I get the feeling that people who use trendy terms unselfconsciously are also the kind of people who write (or believe) articles decrying brie or chardonnay or spinach artichoke dip as current hostess faux pas, not to mention hopelessly passé. Who threw out the cucumber garnish for the gazpacho shooters and appointed these people the appetizer police? I'm no expert entertainer, and I'm definitely not a very good cook either, but I have eaten a twelve course dinner at the French Laundry, which has to count for something. I've been reading about food trends, and ordering them in restaurants, for over a decade now, and the fact is, I like brie (especially baked with chutney) and chardonnay (buttery, oak-y, and classic) and spinach artichoke dip. You know why? Because they are good.

You don't have to agree with me - there is no accounting for taste - but one woman's Riunite (or Riesling) is another's Gruner Veltliner, and this year's quinoa cakes with fava bean foam will be next year's...wait...is quinoa passé yet? how about fava beans? or foam? I think foam is definitely passé.

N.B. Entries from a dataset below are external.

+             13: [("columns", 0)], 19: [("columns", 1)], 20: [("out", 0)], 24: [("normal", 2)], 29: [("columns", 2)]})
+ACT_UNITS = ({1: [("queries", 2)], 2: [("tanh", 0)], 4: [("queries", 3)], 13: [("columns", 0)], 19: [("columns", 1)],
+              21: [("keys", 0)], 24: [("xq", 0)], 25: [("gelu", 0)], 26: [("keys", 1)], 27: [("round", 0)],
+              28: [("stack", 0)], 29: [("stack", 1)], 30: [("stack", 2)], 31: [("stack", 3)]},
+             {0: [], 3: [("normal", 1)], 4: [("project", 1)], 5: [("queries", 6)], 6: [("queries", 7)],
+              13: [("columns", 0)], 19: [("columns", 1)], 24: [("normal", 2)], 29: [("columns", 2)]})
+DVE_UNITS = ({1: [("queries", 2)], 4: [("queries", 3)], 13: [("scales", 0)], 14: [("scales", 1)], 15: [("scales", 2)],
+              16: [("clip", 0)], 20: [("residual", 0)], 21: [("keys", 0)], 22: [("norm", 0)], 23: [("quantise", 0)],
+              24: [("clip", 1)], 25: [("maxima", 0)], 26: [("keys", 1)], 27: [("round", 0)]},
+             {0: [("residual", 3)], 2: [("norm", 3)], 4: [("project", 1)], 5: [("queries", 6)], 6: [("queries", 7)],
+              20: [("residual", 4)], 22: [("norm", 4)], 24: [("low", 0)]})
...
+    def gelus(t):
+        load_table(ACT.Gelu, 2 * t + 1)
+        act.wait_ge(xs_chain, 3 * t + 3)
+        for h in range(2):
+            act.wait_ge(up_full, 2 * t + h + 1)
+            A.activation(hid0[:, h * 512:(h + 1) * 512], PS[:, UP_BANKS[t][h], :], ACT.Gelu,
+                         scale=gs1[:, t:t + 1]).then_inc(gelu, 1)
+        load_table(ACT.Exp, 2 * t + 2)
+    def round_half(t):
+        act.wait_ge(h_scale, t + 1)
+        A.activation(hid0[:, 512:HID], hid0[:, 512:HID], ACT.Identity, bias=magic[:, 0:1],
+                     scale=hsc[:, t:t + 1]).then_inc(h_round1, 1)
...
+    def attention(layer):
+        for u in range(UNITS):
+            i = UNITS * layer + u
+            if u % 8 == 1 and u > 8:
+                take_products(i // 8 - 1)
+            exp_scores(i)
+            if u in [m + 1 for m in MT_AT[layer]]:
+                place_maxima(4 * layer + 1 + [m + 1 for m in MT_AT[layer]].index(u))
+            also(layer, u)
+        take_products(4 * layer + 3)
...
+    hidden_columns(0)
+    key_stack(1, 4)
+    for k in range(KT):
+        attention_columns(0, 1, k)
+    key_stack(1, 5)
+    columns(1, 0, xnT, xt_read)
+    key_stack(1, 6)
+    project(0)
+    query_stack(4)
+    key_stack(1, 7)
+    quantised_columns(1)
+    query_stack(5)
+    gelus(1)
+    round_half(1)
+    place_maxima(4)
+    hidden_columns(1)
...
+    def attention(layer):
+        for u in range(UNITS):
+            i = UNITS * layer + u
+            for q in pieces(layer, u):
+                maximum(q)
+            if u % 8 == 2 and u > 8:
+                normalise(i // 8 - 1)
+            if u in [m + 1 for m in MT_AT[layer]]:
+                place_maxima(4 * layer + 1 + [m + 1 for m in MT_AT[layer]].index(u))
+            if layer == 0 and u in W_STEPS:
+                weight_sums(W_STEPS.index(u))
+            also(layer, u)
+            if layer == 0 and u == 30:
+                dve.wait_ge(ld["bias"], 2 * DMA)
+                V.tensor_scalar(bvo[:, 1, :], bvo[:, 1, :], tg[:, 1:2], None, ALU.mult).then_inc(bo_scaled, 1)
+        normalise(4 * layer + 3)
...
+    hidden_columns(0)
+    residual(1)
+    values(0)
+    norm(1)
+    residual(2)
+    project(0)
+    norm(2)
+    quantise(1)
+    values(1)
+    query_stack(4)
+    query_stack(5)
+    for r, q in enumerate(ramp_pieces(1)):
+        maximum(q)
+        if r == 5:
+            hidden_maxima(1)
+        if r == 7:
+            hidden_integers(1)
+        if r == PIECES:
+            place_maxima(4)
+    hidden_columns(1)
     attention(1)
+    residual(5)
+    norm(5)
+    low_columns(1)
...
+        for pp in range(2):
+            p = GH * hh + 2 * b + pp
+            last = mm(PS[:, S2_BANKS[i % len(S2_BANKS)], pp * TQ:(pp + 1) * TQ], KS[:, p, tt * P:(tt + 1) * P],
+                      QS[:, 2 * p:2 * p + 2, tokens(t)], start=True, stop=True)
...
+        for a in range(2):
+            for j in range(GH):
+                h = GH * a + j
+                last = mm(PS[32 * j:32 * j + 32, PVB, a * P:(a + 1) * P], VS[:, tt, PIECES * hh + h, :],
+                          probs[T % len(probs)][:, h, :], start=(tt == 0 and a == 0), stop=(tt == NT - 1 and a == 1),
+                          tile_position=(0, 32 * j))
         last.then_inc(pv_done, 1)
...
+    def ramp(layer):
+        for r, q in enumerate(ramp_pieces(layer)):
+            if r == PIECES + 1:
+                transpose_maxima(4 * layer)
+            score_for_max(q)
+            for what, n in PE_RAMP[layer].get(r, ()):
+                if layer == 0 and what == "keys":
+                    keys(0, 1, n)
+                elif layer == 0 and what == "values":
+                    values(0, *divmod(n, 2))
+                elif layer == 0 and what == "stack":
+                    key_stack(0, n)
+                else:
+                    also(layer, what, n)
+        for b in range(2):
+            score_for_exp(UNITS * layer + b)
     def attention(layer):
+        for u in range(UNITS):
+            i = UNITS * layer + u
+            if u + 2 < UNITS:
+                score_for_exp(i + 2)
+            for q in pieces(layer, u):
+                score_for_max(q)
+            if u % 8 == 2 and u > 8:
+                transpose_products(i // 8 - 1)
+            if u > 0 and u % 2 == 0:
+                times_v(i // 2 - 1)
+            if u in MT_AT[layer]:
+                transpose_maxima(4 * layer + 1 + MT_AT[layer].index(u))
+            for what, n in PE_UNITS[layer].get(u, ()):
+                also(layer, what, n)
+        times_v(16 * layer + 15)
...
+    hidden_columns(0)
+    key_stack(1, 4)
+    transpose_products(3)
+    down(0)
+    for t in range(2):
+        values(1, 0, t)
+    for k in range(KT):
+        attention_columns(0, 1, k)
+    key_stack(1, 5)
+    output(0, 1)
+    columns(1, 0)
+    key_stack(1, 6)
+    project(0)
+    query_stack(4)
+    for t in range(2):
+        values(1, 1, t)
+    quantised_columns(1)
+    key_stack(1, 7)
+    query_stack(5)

My point is: food is good. Eat it. You don't have to stop deconstructing it or reconstructing it or reinventing it, but it would be more polite if certain folks could stop being so ridiculously self-righteous about it. Whether you're more into molecular gastronomy or the McDonald's drive-thru, it's all the same to me. They happily co-exist in my world and I'm not interested in your eye-rolling and expert assements of what is currently passing for awful. Or offal. Heh heh. That's a foodie in-joke!

Of course, I am also the kind of person who drinks instant coffee without complaint and eats caviar with a pink plastic ice cream sample spoon. Clearly, there is no hope for me, trapped as I am in the twenty-seventh circle of culinary hell, suspended indefinitely somewhere between louche and gauche.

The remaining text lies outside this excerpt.